In a double-blind, placebo-controlled clinical trial, participants who were given Keytruda had a median progression-free survival rate of 9.7 months vs 5.6 months for the placebo group.2

Brilinta for High-Risk Stroke

Brilinta® (ticagrelor; AstraZeneca) is now approved for use in combination with aspirin to manage patients who have a high risk of acute ischemic stroke or transient ischemic attack.
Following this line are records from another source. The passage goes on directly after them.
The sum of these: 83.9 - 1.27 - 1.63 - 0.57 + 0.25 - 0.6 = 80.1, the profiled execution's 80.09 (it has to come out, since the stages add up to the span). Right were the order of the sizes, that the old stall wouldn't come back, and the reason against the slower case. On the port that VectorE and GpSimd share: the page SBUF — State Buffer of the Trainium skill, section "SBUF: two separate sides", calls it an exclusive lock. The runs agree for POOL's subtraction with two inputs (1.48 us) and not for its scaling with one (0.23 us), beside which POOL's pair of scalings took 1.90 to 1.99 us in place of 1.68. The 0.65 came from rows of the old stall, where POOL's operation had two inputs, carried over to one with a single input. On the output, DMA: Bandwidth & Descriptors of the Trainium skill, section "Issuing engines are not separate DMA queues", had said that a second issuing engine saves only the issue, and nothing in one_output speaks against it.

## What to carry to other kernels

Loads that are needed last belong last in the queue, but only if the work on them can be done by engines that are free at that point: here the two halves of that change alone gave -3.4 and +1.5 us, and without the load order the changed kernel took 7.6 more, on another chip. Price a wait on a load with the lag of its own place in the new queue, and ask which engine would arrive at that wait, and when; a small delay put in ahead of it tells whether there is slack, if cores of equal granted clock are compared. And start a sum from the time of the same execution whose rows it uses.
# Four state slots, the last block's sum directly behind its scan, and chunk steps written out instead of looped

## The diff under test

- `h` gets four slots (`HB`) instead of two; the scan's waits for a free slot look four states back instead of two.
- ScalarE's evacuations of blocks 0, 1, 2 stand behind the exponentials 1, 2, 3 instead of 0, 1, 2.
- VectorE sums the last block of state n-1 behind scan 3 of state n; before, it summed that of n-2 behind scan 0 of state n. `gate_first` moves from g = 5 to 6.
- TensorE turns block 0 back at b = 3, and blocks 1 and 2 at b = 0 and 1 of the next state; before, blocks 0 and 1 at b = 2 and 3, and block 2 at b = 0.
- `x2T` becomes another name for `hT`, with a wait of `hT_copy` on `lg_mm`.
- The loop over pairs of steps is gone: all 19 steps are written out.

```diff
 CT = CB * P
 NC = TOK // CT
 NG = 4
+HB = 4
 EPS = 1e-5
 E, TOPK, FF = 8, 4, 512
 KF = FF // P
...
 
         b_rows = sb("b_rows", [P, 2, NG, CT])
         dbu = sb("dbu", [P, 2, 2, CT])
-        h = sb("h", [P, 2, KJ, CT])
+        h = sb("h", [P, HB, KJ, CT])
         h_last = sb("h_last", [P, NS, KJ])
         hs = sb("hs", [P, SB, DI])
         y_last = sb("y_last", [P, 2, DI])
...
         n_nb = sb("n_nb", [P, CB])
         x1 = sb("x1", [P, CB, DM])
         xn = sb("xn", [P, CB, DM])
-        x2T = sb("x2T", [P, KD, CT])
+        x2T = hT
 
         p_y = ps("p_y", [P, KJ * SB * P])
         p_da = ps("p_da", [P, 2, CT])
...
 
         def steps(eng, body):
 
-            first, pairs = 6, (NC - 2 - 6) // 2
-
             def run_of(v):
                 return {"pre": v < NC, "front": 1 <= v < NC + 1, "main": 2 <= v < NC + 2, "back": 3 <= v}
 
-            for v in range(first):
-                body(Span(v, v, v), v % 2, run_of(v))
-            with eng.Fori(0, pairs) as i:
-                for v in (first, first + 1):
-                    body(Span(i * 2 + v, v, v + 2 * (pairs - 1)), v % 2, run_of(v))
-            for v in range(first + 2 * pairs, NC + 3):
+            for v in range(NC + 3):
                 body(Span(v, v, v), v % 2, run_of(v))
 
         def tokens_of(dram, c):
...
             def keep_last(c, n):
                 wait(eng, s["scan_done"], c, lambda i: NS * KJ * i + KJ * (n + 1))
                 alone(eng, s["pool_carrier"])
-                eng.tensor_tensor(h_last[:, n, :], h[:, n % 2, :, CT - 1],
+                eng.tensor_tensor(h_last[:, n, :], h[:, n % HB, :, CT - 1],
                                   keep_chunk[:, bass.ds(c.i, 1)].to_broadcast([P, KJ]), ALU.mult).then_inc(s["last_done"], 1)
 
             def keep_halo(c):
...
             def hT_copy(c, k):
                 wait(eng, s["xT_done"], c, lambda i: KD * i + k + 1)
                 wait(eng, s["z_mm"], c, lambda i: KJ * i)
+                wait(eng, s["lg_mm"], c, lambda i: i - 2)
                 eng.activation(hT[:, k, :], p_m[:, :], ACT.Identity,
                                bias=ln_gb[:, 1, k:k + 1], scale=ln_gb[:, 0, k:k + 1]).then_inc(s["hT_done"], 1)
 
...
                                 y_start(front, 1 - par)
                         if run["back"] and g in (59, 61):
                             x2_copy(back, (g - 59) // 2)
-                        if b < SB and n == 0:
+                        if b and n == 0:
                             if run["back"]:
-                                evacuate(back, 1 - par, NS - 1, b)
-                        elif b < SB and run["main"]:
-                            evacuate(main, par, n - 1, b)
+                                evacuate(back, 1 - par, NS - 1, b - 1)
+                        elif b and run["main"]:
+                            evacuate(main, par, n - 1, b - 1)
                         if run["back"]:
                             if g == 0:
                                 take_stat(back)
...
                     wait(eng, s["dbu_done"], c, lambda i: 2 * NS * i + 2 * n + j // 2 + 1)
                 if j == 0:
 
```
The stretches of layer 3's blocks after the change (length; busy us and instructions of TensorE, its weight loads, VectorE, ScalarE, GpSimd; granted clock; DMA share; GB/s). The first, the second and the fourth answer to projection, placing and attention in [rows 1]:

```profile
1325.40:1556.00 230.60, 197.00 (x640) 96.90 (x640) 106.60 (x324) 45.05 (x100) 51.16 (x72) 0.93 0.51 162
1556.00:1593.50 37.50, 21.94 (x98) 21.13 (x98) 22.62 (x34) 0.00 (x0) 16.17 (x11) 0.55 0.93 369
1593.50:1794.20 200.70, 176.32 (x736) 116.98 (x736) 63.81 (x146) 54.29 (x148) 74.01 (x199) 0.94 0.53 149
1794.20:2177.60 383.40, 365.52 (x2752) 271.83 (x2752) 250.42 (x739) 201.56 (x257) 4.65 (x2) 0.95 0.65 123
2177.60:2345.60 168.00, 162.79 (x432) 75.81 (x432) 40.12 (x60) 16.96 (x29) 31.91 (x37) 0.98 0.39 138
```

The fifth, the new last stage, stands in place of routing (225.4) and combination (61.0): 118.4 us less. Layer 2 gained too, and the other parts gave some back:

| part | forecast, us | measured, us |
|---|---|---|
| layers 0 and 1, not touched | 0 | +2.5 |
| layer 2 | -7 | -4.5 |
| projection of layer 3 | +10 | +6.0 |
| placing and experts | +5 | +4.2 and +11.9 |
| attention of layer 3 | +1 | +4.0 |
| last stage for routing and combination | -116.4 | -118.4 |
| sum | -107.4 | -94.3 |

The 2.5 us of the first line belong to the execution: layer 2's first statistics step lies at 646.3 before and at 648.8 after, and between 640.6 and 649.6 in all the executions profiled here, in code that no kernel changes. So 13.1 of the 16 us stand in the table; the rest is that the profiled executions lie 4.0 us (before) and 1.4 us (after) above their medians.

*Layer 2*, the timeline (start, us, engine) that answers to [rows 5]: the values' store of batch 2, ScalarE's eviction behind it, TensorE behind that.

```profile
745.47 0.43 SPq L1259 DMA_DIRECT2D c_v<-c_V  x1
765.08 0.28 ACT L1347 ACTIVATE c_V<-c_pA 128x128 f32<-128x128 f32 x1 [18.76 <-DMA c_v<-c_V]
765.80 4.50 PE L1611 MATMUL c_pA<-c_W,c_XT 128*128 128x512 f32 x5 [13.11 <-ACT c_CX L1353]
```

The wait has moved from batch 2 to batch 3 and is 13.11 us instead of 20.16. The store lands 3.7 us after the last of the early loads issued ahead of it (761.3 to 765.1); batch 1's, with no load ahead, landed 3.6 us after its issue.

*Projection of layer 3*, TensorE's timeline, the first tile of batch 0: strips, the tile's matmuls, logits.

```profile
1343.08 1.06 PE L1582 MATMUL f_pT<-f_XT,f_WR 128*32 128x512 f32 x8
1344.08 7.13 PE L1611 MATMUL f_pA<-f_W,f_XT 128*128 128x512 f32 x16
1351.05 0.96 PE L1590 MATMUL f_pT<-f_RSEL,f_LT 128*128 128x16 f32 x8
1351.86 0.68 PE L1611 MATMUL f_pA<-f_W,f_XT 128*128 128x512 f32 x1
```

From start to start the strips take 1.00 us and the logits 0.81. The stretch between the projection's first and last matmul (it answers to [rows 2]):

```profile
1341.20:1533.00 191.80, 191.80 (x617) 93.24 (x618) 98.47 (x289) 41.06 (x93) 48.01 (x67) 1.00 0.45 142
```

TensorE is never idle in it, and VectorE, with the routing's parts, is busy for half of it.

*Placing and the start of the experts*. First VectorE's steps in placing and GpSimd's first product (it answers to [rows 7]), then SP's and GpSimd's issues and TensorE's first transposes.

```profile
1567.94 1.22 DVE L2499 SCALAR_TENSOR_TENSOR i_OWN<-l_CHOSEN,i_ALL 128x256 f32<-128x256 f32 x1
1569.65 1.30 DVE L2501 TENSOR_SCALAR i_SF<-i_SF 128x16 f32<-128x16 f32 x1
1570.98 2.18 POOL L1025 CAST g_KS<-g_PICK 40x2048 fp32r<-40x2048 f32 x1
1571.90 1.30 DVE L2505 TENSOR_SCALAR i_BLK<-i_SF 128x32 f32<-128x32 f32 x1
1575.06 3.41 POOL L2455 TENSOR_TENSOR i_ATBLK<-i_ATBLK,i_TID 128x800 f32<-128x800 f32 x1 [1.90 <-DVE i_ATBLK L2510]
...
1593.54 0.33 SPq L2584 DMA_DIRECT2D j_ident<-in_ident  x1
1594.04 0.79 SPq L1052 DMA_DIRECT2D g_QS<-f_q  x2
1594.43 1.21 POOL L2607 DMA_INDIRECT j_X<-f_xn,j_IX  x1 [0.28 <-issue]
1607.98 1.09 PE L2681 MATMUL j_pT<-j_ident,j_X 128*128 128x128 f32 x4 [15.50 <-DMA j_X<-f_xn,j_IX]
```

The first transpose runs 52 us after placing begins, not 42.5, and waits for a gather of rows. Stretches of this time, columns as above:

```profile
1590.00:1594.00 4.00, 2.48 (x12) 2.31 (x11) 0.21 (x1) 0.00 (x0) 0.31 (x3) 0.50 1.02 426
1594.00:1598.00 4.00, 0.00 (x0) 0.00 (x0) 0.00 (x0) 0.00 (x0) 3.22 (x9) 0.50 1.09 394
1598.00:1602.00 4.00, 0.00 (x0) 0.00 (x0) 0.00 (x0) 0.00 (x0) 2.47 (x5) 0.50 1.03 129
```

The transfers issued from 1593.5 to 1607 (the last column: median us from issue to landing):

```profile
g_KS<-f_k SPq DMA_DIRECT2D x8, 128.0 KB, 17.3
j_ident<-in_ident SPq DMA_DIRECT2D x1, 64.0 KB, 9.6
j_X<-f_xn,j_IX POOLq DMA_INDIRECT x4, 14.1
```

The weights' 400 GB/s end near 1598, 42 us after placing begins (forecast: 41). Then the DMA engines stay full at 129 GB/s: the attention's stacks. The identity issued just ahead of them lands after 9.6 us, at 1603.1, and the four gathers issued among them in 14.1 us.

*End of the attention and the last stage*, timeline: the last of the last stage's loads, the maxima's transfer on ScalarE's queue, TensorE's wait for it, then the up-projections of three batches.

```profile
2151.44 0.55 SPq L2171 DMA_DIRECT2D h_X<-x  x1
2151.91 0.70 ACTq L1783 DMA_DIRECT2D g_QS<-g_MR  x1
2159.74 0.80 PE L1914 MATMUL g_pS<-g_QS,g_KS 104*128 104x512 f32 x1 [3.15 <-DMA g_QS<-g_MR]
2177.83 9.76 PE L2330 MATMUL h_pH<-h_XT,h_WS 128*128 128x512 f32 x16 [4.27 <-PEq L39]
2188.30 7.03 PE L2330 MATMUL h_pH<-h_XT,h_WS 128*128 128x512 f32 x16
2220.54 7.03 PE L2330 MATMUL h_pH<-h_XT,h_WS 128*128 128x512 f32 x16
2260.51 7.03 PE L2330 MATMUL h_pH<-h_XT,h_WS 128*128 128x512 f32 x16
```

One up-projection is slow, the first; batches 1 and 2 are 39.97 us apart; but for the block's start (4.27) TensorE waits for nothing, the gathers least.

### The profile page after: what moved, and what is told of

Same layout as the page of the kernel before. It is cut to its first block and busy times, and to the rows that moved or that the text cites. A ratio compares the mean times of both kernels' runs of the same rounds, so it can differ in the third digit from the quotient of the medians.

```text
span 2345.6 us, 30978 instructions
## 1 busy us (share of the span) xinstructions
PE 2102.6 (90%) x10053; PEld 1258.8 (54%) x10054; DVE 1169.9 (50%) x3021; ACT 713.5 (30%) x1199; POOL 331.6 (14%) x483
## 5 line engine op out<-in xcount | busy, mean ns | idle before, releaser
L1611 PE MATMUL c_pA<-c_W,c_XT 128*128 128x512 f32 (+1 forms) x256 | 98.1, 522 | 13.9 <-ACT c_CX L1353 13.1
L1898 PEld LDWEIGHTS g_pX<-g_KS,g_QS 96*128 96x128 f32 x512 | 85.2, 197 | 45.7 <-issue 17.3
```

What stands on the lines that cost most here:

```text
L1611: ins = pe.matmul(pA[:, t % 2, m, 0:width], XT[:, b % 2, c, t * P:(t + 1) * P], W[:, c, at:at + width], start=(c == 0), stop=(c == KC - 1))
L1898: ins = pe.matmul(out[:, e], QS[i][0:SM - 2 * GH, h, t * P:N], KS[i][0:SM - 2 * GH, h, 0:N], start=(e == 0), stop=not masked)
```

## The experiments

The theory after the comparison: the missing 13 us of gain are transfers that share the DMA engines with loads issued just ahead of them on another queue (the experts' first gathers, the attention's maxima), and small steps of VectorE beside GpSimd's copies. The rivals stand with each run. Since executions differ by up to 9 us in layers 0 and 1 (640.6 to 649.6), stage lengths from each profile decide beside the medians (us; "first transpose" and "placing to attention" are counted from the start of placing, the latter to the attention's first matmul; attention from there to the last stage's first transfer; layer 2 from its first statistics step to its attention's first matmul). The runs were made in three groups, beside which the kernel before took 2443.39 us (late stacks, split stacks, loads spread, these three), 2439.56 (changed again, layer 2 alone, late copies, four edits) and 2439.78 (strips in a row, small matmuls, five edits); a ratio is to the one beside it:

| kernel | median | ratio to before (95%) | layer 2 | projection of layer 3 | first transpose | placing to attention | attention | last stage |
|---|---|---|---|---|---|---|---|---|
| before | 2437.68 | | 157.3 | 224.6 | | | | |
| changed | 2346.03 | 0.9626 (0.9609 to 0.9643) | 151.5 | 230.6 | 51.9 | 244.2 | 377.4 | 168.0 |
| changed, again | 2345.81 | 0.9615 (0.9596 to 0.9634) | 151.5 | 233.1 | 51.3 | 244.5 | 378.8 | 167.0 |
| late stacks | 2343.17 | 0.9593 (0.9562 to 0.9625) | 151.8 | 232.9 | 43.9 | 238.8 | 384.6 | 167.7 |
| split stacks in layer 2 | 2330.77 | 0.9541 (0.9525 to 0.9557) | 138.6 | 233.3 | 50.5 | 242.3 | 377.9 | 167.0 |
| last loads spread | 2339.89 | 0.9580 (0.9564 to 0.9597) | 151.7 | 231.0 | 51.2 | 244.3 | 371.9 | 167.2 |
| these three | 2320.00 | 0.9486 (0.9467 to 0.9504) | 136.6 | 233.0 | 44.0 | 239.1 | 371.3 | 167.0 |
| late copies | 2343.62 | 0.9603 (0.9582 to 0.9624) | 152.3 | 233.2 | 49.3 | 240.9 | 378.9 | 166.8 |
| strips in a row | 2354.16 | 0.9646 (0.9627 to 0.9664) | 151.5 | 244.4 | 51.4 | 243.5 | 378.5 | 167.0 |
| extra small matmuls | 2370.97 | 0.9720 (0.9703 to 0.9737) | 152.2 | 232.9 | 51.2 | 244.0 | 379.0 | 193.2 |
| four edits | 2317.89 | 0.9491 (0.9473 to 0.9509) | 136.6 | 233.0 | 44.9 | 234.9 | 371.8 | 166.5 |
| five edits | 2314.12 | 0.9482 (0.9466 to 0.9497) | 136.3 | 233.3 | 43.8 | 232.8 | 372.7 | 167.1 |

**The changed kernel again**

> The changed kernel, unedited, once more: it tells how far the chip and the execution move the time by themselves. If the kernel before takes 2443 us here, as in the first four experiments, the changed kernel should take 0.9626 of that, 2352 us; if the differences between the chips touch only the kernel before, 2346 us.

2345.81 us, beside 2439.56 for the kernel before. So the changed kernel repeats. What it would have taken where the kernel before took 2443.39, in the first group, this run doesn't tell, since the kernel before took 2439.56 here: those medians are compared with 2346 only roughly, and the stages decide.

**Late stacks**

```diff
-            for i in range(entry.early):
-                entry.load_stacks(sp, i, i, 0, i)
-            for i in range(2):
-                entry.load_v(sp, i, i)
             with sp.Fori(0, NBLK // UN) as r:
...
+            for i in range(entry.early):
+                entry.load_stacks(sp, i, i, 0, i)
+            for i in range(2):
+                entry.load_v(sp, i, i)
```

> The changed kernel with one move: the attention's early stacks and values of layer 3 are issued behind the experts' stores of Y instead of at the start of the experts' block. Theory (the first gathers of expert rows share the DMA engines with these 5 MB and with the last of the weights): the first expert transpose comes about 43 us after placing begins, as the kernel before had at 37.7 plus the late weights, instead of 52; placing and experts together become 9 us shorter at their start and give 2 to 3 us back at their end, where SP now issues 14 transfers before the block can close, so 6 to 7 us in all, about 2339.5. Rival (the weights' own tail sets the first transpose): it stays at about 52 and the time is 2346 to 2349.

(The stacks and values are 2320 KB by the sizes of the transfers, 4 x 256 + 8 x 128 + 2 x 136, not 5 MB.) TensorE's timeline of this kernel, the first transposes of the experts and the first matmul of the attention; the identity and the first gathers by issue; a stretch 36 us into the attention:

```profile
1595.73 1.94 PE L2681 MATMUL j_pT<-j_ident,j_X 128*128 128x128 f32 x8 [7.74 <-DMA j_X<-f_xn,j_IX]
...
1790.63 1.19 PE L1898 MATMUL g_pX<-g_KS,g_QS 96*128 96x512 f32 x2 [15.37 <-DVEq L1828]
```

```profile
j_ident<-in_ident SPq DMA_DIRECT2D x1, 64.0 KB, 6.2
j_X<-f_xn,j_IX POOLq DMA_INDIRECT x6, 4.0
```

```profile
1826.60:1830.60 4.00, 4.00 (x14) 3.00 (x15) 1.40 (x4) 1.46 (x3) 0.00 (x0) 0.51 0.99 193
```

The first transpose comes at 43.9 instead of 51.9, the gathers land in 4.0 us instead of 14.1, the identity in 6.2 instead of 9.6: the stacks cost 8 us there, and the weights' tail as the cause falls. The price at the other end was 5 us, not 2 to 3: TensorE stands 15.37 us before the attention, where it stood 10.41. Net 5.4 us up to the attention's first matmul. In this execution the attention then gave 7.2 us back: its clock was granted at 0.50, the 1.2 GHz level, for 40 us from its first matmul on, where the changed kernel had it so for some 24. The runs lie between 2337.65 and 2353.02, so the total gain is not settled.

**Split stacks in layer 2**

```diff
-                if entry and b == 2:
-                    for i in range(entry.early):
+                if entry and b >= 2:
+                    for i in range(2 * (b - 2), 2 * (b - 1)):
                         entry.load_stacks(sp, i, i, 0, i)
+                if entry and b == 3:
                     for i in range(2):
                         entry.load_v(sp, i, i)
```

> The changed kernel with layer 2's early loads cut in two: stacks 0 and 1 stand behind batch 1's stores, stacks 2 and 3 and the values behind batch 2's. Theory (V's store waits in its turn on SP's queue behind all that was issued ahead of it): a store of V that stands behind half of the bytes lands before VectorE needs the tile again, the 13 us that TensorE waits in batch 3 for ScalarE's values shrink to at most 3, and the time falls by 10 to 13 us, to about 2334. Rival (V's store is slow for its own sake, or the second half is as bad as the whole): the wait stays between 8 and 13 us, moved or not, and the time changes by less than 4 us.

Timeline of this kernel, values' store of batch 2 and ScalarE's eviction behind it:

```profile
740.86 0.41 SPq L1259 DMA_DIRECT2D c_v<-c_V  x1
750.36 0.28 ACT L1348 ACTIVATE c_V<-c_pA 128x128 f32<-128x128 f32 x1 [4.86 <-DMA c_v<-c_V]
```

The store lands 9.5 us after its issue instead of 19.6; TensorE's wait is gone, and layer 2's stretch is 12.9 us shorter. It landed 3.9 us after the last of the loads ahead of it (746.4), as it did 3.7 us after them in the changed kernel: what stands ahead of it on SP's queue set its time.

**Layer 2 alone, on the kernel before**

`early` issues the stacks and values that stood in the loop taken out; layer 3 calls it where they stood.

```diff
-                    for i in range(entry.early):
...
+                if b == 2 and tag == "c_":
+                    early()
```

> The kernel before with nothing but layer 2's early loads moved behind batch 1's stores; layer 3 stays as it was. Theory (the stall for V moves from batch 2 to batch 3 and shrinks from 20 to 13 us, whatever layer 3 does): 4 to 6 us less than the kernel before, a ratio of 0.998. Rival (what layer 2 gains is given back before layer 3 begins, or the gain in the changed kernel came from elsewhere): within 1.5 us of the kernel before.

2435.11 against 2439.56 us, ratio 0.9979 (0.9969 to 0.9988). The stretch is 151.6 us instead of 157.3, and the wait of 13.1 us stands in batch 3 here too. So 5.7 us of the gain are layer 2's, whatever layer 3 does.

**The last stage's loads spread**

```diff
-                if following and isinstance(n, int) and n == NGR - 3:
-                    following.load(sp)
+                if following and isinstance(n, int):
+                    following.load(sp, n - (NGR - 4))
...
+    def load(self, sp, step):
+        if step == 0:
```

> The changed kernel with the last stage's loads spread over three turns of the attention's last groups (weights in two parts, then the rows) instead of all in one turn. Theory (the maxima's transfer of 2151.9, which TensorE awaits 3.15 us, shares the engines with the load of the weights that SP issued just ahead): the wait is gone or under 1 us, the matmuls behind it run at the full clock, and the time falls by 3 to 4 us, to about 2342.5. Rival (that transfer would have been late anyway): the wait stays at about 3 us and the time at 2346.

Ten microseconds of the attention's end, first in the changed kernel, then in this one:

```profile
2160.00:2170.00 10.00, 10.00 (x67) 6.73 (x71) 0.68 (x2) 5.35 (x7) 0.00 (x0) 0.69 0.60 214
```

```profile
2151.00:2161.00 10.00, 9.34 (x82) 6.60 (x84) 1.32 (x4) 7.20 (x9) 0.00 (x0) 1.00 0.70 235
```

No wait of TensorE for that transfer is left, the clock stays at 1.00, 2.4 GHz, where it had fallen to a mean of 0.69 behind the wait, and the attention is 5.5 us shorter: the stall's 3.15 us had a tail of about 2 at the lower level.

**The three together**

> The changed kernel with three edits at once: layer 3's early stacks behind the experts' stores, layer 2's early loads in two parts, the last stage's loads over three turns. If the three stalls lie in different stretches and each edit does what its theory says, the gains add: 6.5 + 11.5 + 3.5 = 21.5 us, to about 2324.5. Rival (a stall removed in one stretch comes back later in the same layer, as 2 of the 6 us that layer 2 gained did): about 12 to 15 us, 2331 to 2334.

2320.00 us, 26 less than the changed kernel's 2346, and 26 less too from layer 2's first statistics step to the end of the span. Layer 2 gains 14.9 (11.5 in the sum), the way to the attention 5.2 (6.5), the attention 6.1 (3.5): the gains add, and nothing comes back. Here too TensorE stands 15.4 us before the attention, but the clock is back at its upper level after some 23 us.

In a randomized, double-blind clinical trial, participants who were treated with Brilinta had a 17% relative reduced risk and 1.1% absolute reduced risk for a fatal stroke.3 The medicine is available in 60 mg and 90 mg tablets.

Zokinvy for HGPS

The FDA has approved ZokinvyTM (lonafarnib; Eiger BioPharmaceuticals) for patients with HGPS. There are approximately 400 cases of HGPS worldwide, with an approximate prevalence of 1 in 20 million people.4

Zokinvy, which inhibits the enzyme responsible for modifying the progerin protein, reduced the mortality rate by 77% among 63 children who were dosed with 150mg/m2 of the medicine twice daily compared with 63 children who were given a placebo in an observational cohort study.4 There were 4 deaths (6.3%) in the Zokinvy group vs 17 deaths (27%) in the placebo group.4


  1. Xofluza® [package insert]. South San Francisco, CA: Genentech; 2020.
  2. Keytruda® [package insert]. Whitehouse Station, NJ: Merck & Co., Inc; 2020.
  3. Brilinta® [package insert]. Wilmington, DE: AstraZeneca; 2020.
  4. Progeria and Progeroid Laminopathies. Eger BioPharmaceuticals. Accessed December 2, 2020.